Friday, January 19, 2024

The Book of Symbols: Eclipse





Excerpted from The Book of Symbols: Reflections on Archetypal Images. (ed. by Kathleen Martin. Taschen, 2010: 32.)

     Eerily beautiful sign of conjunction, a single spot of photospheric light shining through a gap on the moon's edge, or limb, appears "as a brilliant gem set on a band of ghostly, subdued coronal light," the so-called "diamond ring effect" (Mechler, 112). It occurs in a total solar eclipse second before the moon overlies the entire surface of the sun, casting the earth into untimely nightfall. 

    For our prescientific ancestors who feared the permanent extinction of the sun's vital light, the less than eight minutes spent in the 2,000 mph path of the umbra (shadow) of a total solar eclipse must have felt like an interminable time before the sun's seemingly miraculous reappearance. The wonder of the eclipse is that the apparent size of the sun and moon are nearly identical. This caused by the fact that the sun's diameter is 400 times greater than the moon's and at the same time 400 times more distant. The chance capacity of the moon to eclipse the sun's glowing core while revealing its fiery corona is considered by modern astronomers - who routinely view jeweled nebulae and the birth of stars - as one of the most sublime sights a human can witness. Traditional cultures everywhere, however, typically perceived the sun to be enshrouded by demonic forces as the midday breezes seized, temperatures dropped and birds began to roost. The entire village would gather to banish the baleful effects by shooting arrows at the malign spirits, frightening them off with drums or torchlight, sacrificing humpbacks or dwarfs or bury lamps underground in imitative magic.

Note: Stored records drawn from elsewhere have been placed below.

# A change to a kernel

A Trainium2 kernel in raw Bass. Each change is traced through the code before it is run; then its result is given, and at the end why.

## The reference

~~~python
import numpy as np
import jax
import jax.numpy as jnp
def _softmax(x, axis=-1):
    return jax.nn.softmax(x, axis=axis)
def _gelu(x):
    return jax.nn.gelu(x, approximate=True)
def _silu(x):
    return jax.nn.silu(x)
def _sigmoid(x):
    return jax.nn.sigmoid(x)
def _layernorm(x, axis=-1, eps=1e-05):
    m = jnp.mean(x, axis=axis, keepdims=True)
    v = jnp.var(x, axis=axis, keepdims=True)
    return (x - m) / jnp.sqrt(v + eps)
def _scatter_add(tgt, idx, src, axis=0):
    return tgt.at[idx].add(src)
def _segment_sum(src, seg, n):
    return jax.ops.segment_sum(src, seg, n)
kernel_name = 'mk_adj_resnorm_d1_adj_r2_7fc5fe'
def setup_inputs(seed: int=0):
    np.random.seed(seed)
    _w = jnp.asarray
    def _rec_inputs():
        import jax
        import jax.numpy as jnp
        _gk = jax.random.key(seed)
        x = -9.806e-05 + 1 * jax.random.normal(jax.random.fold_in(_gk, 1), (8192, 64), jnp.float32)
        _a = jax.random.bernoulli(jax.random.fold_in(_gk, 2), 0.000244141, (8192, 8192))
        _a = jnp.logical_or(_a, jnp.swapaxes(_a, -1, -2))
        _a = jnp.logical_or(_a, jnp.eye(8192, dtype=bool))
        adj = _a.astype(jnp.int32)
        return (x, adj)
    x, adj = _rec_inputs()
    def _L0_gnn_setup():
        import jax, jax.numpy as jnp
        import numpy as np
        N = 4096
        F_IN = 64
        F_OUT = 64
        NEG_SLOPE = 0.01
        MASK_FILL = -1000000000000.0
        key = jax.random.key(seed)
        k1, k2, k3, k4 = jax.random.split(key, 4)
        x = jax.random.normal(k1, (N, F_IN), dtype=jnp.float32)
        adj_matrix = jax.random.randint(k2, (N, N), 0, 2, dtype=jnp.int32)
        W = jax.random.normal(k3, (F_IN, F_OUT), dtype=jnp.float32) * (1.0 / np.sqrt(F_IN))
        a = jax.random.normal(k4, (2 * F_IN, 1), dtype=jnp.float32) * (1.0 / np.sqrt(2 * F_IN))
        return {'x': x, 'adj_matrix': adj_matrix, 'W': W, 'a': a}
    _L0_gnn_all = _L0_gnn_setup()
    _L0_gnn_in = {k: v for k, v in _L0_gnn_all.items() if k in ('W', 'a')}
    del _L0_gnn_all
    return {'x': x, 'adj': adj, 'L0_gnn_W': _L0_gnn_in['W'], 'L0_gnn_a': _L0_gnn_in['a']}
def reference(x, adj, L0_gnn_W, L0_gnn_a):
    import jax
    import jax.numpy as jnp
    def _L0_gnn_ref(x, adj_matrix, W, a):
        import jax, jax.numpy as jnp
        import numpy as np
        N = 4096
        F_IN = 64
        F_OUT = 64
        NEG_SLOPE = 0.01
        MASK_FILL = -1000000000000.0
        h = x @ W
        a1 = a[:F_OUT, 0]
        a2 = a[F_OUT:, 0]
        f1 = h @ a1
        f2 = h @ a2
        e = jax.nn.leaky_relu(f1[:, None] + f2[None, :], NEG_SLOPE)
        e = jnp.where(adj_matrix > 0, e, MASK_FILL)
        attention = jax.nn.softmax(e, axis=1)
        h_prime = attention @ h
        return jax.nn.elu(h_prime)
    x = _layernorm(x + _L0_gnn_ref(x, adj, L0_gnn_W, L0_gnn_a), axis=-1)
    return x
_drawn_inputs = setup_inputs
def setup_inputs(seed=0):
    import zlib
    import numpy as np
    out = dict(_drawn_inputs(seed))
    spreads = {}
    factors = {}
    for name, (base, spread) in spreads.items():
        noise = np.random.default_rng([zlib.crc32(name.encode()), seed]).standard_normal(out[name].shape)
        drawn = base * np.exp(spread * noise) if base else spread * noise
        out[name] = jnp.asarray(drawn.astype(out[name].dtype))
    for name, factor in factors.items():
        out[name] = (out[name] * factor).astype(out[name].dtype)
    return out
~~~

    Eclipse, from the Greek ekleipsis, means abandonment, falling, cessation, omission or flaw. Solar eclipses happen when a dark or new moon, often mythically portrayed as inauspicious or dangerous because hidden, passes in front of the sun. A solar eclipse was experienced as the abandonment of the earth by the "omission" of its emblem of creation, life, warmth, light and consciousness. Out of time, darkness reigns, however briefly, associating eclipse with ominous possibilities - plague, earthquake, apocalypse, the death of a ruler or a savior. In partial eclipses, the planes of the orbits of the sun and moon are not perfectly aligned, and the moon cuts into only a portion of the sun's body, deforming it. Many peoples imagined an eclipse of the sun as a wounding or devouring of the solar principle by cosmic snake, jaguar, demon or dragon, forces of the night, dark and chthonic; in China, the ideogram for eclipse and eat (ch 'u) are identical. Others portrayed eclipse as pursuit and incestuous coitus between divine siblings. Alchemy represented solar eclipse as the descent of Sol into the lunar "fountain," or an encompassing of the masculine by the feminine -  Osiris by Isis, Christ by the Virgin Mary. Such images combined the themes of union, dissolution, deathly marriages or the "dead balance" of opposites canceling each other out. Yet it also portended the possibility of rebirth in the psychic matrix, or out of the symbolic coitus, the conception of a new spirit of double nature, solar and lunar.
...

    Eclipse means that the ordinary lights on which we depend are temporarily quenched. Nightly, sleep eclipses our waking awareness, which sinks exhausted into the liquid realm of dreams. More afflicting, the light of nature within ourselves can be eclipsed by affects, moods, traumas, and compulsions. Eclipse conveys the idea of the ego being overshadowed by the unconscious or the ego itself blocking the essential source of illumination. But while life can be eclipsed in many ways, the symbolism and science of celestial eclipse attest to a provisional extinguishing of the light, inevitably followed by its welcome resurgence. 

[Author cited: Mechler, Gary, et al. The Sun and the Moon. NY, 1995.]